Power and force at take-off
In an ADAV/VTOL, the power of the engine must be converted both for an ascent in helicopter mode and for a horizontal translation in airplane mode.
We have already seen that in airplane mode, Ideally, large propellers were needed that did not accelerate the fluid much.
to obtain the best propulsive efficiency.
What about takeoff?
We are going to put things simply enough to draw informative equations and estimate an order of magnitude.
Is an airplane's engine powerful enough to lift it in a helicopter mode?
We will therefore assume a single helix of section S
blowing the air downwards. This air passing from a speed 0 to a speed v
. The density of air being ro
- schema_simplifie_decollage_helicoptere.png (30.2 Kio) Viewed 682 times
Thus the mass flow of air crossing the propeller is:
- eq19.png (2.27 KiB) Viewed 711 times
By the principle of action/reaction, the force F
exerted by the air on the propeller is:
- eq20.png (4.86 KiB) Viewed 711 times
For a mass dm
of fluid passing from speed 0 to speed v
for a while dt
, the change in kinetic energy dec
fluid is written:
- eq21.png (10.72 KiB) Viewed 711 times
by forming the ratio dEc/dt, we recognize the power P
supplied by the propeller, while dm/dt identifies with the mass flow rate of fluid through the propeller:
- eq22.png (7.59 KiB) Viewed 711 times
At this stage, several things should be noted
* strength F
and the power P
are proportional to ro x S
* the force progresses as the square.
* power as the cube
speed.But is this speed v arbitrary?
The answer is no. If we form the P/F ratio, the products ro x S
, disappear and it comes:
- eq23.png (9.73 KiB) Viewed 709 times
Immediately note: F=2P/v
, which shows that the force F will be optimal if the speed v is small, which amounts to having a large rotor to sweep a surface S , which is important.

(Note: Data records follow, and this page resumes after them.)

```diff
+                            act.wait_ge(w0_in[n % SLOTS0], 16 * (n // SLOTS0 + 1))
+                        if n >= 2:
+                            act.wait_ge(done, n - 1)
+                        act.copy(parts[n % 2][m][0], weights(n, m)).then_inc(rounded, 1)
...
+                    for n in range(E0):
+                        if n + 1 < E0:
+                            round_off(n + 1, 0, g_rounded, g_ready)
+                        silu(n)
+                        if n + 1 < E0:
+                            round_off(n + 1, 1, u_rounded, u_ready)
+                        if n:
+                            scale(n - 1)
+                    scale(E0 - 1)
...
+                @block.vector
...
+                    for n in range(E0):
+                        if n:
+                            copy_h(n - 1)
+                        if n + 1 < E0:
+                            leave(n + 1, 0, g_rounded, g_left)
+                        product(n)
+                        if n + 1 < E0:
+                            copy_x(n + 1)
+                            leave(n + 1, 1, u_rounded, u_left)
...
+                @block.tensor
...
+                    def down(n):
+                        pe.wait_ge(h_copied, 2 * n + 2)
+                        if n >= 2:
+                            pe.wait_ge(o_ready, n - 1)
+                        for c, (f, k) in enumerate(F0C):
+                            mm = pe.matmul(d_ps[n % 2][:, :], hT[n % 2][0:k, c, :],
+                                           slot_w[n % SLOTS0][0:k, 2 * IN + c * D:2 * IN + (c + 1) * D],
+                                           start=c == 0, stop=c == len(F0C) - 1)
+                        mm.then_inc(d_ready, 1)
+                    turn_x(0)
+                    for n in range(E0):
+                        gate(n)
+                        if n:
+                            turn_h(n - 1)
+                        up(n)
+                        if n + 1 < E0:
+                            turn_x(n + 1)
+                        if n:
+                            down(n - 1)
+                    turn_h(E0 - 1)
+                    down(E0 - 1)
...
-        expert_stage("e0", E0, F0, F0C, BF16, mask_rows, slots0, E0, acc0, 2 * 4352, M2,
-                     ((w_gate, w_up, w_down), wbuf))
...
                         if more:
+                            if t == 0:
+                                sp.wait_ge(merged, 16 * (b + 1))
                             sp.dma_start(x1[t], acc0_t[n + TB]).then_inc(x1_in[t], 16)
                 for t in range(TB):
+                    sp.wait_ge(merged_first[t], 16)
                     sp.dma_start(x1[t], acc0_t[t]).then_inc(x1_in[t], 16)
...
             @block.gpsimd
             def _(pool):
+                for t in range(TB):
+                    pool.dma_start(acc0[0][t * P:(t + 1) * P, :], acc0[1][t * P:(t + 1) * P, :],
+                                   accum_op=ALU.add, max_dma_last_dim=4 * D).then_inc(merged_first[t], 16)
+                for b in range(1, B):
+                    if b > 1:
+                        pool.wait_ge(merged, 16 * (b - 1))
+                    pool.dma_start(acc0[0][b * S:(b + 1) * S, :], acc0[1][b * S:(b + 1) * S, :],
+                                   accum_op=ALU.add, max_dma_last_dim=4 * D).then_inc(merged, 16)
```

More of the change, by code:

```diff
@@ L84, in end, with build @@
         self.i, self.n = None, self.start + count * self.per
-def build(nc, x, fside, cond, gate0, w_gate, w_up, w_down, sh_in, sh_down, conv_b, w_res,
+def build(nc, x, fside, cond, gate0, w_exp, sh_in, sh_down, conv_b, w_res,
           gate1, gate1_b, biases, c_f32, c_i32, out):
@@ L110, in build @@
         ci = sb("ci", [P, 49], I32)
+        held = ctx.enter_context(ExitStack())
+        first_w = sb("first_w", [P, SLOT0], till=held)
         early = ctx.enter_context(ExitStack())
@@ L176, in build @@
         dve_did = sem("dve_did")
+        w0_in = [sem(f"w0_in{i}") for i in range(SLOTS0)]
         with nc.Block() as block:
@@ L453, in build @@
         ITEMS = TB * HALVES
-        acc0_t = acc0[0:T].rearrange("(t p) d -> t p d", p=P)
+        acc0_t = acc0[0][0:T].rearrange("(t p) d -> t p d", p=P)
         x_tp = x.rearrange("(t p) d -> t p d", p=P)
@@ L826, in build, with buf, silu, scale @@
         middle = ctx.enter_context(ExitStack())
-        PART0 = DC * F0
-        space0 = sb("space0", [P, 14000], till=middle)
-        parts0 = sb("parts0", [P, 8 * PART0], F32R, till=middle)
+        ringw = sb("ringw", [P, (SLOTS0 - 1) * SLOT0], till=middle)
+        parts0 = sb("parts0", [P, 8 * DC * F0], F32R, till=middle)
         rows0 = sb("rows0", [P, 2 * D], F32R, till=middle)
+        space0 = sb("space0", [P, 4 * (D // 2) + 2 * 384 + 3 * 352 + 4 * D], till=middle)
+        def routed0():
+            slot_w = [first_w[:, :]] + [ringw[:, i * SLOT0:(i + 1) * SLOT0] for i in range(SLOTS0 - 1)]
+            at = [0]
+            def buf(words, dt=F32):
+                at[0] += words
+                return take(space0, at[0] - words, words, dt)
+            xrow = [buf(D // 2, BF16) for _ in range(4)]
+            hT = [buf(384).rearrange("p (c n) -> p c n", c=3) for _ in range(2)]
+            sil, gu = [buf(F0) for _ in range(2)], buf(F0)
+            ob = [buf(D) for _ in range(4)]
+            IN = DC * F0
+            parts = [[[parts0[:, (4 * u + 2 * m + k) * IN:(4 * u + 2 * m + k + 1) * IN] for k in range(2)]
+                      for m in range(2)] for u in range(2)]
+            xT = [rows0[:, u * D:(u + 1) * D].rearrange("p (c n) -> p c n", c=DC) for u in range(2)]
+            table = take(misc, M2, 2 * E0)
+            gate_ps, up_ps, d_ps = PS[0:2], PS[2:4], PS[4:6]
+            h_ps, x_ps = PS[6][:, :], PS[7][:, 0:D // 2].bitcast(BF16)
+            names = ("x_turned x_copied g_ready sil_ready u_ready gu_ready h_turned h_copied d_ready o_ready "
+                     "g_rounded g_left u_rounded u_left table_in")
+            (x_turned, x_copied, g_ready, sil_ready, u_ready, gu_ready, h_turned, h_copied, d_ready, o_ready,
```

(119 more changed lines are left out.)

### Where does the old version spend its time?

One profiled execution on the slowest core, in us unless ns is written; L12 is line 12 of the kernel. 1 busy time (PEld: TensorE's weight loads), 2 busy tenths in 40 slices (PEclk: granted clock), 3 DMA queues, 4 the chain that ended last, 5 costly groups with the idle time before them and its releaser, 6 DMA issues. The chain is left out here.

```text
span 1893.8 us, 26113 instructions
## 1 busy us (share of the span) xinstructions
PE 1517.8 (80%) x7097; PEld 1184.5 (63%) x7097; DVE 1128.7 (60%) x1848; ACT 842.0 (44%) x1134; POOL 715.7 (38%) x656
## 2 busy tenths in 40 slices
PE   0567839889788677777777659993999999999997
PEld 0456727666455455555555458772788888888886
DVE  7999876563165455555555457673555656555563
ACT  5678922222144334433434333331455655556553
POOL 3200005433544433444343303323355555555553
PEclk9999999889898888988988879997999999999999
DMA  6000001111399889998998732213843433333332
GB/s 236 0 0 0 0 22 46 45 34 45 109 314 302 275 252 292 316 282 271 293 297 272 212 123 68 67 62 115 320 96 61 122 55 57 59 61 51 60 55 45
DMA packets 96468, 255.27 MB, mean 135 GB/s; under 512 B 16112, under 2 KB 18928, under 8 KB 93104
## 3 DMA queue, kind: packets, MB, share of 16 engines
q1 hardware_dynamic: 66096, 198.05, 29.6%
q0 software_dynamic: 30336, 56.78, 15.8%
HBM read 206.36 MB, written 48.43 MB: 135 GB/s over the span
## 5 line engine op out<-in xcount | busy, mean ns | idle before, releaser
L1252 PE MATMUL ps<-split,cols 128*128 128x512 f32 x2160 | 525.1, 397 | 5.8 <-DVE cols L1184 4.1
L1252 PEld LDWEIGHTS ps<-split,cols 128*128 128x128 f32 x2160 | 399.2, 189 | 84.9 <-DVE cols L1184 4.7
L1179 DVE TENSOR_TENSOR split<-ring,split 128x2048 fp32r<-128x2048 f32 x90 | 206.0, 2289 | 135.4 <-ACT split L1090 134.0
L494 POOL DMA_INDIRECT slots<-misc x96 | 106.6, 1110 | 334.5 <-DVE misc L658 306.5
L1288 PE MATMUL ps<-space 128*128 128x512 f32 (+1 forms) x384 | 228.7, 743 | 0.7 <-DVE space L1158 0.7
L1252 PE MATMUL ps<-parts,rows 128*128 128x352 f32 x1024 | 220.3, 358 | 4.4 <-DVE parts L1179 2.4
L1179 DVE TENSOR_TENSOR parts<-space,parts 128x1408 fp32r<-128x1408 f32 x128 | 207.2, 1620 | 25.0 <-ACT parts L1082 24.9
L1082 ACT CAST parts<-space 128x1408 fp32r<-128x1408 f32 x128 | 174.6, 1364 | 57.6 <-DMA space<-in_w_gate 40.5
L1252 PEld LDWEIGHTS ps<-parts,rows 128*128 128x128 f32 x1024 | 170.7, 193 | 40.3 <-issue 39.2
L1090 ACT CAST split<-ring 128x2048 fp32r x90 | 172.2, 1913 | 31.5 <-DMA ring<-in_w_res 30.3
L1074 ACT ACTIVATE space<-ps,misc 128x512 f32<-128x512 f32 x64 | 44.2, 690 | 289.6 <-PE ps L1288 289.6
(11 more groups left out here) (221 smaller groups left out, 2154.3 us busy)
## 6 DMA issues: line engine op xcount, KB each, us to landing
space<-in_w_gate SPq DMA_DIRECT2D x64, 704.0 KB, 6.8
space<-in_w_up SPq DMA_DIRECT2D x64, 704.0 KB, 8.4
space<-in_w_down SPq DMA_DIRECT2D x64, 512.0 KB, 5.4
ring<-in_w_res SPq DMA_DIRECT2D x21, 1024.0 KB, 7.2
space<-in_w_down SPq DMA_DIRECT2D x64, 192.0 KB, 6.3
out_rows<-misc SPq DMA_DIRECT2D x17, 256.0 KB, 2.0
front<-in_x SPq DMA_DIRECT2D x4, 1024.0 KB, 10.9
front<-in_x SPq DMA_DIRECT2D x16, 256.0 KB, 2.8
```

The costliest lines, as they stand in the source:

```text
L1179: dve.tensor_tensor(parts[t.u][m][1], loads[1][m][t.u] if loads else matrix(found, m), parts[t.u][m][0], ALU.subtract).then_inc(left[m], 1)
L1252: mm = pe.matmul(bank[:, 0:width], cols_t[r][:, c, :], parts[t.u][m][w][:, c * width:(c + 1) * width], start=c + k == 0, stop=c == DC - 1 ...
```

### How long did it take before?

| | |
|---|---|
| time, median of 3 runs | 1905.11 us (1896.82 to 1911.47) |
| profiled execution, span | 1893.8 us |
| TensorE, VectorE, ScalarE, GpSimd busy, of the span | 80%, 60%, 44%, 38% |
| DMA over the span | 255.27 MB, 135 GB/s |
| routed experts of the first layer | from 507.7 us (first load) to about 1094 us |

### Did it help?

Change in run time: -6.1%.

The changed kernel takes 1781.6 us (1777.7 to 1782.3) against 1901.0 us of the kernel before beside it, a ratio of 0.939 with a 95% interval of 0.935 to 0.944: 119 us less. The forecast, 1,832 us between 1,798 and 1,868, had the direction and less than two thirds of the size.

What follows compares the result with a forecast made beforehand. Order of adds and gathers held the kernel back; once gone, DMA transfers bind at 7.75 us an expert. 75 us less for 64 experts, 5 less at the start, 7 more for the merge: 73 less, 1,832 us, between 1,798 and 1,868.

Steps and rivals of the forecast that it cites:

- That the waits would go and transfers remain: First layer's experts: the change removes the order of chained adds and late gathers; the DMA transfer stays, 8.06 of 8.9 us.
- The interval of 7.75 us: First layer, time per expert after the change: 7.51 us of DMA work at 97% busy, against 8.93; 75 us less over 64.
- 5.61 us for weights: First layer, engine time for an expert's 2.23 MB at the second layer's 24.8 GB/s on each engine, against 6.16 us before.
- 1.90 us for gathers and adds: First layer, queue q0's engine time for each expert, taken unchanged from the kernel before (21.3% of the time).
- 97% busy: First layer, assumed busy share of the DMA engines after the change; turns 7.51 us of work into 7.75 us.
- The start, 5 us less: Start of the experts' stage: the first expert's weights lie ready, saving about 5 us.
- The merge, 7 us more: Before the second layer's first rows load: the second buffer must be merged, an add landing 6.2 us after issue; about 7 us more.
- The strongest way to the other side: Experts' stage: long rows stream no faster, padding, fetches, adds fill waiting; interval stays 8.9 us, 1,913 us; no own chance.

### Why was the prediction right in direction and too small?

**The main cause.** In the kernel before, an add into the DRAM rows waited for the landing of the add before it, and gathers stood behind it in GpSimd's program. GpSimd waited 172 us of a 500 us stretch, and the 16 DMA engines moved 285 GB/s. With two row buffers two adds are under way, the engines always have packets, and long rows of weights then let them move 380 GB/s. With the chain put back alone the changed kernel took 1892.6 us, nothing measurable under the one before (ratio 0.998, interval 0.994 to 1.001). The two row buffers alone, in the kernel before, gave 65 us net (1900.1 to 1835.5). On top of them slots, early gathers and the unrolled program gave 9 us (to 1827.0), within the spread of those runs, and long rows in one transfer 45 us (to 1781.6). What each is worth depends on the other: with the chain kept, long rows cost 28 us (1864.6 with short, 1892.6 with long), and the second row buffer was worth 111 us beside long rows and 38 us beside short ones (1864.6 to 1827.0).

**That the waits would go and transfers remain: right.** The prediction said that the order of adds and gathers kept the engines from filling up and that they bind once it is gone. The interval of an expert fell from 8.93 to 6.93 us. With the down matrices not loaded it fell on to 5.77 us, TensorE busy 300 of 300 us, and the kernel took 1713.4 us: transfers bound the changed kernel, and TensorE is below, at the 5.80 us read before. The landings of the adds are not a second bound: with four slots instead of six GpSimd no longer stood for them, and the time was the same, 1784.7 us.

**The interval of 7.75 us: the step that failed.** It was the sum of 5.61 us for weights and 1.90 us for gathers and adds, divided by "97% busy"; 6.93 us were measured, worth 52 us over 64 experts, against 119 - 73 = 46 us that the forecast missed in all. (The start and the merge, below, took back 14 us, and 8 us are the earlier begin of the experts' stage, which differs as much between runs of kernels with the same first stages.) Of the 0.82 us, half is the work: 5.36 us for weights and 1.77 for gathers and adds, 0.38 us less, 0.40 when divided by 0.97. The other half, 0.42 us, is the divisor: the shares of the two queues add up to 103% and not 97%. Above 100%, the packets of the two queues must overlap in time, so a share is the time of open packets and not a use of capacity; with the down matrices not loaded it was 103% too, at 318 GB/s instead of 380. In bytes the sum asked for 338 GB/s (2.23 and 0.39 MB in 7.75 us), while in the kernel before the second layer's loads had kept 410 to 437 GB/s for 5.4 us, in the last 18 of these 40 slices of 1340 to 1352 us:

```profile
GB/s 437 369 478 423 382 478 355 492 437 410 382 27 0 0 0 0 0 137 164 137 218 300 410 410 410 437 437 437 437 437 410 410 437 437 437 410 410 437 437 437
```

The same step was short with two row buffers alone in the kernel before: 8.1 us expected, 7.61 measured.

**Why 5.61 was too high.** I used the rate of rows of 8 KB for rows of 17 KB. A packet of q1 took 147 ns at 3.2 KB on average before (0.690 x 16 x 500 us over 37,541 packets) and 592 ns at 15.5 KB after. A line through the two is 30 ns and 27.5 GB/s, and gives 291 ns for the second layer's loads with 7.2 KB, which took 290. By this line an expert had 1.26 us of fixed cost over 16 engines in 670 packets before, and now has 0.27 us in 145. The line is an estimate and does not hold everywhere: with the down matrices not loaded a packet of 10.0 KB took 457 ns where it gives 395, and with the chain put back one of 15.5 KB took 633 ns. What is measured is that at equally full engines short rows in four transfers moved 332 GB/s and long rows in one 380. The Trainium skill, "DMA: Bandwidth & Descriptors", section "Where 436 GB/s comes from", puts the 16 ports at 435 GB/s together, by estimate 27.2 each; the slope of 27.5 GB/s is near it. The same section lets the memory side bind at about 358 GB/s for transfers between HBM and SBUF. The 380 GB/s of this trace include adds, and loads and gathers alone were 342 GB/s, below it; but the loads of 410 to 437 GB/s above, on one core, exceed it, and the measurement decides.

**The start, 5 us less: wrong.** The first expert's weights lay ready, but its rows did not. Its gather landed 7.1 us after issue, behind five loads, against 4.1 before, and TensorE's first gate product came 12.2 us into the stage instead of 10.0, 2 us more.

But it would be good to clarify things. Now that we have the expression v = 2P/F
, we inject it for example into the relation F = ro S v²
- eq24.png (13.19 KiB) Viewed 709 times
In aircraft design, the force F is imposed by the weight of the machine, but it is possible to play on the section S swept by the propeller. of the relationship F^3 = 4 ro S P²
, we therefore express P as follows:
Very instructive relationship!
- eq25.png (3.91 KiB) Viewed 708 times
For a strength F = Mg
necessary for take-off (where M
is the mass of the plane and g
the acceleration of gravity), the parameter S is the only degree of freedom to reduce the necessary power.

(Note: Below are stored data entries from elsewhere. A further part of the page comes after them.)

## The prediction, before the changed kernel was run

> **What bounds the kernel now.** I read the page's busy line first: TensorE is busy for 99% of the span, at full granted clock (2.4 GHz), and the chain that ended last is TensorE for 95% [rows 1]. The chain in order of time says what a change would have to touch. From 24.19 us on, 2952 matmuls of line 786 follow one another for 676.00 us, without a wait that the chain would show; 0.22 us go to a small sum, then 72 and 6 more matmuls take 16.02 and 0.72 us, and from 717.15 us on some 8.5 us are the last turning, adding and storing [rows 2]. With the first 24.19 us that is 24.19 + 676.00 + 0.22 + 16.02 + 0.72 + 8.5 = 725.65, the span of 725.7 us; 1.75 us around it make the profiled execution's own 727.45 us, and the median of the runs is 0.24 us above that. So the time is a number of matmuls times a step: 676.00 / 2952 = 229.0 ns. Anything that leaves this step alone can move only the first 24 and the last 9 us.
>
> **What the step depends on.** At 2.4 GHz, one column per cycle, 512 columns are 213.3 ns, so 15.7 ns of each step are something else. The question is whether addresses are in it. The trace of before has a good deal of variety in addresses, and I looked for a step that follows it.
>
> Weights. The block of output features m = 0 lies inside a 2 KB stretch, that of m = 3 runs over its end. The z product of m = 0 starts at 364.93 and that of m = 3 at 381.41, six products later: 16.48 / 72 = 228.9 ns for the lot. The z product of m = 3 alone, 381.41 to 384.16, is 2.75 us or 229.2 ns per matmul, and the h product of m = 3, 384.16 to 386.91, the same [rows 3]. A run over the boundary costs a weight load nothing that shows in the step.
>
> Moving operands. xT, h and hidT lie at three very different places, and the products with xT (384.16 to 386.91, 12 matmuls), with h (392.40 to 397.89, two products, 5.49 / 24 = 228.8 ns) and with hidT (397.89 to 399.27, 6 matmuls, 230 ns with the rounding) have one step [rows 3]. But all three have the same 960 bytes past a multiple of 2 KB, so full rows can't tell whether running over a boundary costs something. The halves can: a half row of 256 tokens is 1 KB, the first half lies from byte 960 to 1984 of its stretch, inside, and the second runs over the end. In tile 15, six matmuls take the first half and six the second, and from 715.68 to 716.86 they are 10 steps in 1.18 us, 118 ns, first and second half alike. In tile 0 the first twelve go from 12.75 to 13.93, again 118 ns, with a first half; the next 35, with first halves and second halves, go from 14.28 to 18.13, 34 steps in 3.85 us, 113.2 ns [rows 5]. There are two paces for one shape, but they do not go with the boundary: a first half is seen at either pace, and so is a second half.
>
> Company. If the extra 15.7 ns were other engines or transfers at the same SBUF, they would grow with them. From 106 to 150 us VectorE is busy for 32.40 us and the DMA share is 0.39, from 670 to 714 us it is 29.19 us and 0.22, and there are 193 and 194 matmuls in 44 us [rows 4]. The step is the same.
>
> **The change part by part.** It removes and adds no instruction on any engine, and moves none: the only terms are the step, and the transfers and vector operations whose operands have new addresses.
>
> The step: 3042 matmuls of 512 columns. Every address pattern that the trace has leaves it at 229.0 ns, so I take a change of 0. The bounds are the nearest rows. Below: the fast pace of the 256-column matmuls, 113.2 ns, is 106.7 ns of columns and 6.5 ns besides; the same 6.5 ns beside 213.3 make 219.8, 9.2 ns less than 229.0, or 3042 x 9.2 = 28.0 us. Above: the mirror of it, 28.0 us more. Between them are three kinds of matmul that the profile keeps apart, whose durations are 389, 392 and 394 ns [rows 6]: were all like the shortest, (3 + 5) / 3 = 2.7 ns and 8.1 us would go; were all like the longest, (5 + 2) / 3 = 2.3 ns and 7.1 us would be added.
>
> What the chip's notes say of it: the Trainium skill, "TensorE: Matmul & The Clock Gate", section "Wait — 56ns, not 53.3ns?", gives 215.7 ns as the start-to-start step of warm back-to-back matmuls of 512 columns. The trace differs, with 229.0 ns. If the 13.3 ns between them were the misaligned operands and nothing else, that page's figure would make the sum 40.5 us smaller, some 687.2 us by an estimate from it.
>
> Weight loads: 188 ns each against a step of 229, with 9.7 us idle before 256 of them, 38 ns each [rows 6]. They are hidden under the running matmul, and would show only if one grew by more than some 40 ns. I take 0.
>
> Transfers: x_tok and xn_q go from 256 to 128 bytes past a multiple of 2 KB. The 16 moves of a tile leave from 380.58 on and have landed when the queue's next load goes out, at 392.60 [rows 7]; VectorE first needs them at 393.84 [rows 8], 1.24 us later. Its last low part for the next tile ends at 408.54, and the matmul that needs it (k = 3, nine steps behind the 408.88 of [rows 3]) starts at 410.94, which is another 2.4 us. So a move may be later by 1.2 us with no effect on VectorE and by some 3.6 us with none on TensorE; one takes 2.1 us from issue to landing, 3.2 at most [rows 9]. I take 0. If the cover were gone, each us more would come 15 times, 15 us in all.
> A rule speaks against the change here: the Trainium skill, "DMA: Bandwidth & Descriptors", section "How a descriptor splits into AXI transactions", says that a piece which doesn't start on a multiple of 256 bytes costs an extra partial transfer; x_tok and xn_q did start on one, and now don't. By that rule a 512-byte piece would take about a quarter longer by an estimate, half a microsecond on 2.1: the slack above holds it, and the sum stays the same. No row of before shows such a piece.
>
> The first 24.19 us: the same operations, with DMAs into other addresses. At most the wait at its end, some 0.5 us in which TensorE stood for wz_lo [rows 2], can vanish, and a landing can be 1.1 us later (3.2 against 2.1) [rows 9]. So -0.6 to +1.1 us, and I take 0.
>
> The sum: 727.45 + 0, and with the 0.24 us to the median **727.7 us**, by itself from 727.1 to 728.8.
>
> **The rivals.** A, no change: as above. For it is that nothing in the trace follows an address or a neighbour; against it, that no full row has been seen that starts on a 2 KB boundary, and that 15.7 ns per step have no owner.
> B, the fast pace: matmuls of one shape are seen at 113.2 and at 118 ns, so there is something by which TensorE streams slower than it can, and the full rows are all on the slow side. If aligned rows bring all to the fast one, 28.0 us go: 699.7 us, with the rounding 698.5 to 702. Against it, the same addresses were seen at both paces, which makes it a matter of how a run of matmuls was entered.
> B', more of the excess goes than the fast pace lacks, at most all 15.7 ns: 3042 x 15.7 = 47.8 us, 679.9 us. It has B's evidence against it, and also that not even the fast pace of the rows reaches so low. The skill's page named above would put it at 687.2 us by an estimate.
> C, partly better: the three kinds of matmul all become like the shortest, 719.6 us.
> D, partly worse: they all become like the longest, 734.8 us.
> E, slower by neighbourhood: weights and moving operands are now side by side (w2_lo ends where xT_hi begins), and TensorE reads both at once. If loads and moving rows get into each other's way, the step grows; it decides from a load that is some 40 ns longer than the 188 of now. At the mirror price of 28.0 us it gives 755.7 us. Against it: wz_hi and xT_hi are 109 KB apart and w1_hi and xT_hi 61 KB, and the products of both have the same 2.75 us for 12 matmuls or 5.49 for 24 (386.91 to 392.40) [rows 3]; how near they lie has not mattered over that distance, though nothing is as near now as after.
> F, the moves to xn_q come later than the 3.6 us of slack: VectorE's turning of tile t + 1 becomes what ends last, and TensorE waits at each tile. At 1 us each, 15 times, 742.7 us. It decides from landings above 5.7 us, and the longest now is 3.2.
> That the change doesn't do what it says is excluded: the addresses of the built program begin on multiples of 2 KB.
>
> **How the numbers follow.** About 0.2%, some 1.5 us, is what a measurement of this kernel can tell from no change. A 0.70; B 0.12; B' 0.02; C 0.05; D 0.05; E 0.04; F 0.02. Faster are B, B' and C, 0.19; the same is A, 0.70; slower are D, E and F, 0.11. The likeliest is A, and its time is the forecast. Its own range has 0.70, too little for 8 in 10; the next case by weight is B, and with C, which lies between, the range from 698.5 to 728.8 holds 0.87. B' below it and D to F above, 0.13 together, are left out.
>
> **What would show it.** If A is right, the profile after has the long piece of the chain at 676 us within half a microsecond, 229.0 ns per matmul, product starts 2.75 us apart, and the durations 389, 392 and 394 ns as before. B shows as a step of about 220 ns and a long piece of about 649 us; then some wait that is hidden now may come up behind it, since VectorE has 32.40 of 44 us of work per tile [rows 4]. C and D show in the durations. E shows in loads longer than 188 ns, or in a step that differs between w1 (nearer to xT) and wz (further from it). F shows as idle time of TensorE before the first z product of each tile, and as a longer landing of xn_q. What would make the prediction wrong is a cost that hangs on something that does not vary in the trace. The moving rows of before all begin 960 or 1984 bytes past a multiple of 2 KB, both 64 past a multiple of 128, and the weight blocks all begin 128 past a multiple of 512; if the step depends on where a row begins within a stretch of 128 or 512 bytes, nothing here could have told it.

A reactor with a small section will be catastrophic for lifting the device.
It will succeed, but at the cost of an abundance of lackluster power and beyond the possibilities of a small plane (equipped with a few hundred horsepower at the most).But this is good news, because we had seen that the propulsive quality of the plane required:
* a large propeller section, and,
* low acceleration of air masses,
which is found exactly for the ascent quality
(but it's not 100% amazing).There is therefore no incompatibility, but on the contrary a technical HARMONY in designing the aircraft with large propellers, both for airplane mode and helicopter mode.To fix ideas a little, if we take:
* ro = 1,2 kg / m3
* M = 1000 kg
* S = 10 m²
* with g = 9,81 m²,
the power required is 140 240 W, i.e. about 190 Ch
If you feel like laughing with the section of a 0,5 m² blower reactor... P = 627 W, i.e. about 852 Ch
. In addition to consuming torrents of fuel, the weight on board will be enormous in a piston engine, unless you switch to a gas turbine, which also has a muddy performance.By increasing the number of our rotors, for example by quadcopter with 4 x 4m propellers of diameter
= 4 x Pi x 2² = approximately 50 m²
= 62 W, or about 718 Ch, which is the power of light aircraft engines (weighing about 100 kg for 50 Ch).
In real conditions, there will be losses, and according to Wikipedia
, a correction factor of 1,5 is required:
the losses due to viscosity, as well as various other losses (the power required by the anti-torque rotor, the losses of the gearbox, etc.) represent approximately 50% of the minimum power of froude
(see Froude–Rankine theory
). A realistic estimate of the engine power of a helicopter can therefore be obtained by multiplying the above formula by a factor of 1,5.
We will remember : an engine of a few hundred horsepower can sustain an ADAV of around 1000 kg provided it is fitted with numerous propellers with cumulative sections of at least 10 m², which is also favorable to propulsion efficiency in airplane mode.